#### [THE TASK]
Please report how many lines in the records below contain the word "zeros", giving only that number.

===== DATA SECTION =====

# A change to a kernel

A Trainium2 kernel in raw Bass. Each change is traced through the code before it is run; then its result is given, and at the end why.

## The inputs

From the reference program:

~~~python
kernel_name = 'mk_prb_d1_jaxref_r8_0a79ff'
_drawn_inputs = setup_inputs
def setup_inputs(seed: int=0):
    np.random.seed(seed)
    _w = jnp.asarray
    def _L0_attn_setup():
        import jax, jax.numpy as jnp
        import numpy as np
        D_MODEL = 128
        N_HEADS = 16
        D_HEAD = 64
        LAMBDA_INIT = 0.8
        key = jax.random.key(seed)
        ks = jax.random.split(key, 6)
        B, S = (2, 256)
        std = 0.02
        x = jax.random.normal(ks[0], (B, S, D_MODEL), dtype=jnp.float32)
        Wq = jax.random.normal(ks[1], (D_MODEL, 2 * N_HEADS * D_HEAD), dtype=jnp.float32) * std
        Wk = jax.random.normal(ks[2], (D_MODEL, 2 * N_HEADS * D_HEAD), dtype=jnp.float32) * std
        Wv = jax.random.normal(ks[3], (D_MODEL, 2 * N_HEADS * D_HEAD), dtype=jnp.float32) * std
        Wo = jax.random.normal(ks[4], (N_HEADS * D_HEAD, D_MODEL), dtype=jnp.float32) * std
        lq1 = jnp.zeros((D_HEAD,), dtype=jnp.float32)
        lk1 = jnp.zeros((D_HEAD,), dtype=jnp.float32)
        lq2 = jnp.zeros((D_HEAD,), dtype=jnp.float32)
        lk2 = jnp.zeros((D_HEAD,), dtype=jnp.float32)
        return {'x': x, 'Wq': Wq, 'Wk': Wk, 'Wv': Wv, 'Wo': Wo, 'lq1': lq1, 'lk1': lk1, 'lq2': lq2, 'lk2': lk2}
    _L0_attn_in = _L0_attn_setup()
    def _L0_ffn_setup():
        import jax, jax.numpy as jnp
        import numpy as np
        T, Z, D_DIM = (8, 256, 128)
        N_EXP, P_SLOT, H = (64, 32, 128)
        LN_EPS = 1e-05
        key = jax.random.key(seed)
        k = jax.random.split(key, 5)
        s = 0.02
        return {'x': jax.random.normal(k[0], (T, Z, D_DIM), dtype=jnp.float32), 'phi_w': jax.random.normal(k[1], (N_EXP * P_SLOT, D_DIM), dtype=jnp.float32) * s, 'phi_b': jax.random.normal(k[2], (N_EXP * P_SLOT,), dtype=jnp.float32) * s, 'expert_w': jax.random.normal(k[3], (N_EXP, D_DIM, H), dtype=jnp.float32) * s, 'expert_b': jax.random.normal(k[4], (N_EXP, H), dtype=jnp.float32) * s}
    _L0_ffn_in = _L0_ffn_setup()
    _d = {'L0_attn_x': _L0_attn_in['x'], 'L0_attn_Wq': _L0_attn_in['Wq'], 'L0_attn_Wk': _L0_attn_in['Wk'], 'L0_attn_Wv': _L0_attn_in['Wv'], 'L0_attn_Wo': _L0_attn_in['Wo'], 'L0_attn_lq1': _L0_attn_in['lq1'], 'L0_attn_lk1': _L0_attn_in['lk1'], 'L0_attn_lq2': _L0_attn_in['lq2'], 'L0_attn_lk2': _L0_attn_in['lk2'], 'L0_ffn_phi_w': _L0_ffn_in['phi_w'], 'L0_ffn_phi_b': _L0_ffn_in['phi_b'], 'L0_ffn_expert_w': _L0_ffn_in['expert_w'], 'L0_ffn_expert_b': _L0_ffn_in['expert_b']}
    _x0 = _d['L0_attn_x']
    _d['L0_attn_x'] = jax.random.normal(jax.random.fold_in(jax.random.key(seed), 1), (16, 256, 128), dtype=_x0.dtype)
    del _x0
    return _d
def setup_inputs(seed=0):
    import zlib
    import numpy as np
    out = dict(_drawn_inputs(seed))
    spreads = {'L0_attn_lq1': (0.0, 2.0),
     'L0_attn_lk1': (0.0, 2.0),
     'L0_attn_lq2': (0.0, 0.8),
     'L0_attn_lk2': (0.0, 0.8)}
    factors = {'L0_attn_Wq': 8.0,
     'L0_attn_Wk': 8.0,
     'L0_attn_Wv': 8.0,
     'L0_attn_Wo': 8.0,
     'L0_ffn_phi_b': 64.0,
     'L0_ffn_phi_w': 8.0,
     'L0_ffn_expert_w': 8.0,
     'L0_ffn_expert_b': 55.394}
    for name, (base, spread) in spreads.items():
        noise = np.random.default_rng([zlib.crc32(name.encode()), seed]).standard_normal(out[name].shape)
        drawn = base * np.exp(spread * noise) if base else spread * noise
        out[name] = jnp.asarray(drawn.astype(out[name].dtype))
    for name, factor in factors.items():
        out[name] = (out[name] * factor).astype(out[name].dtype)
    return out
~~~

=====

#### [OUTPUT FOR THIS TASK]
4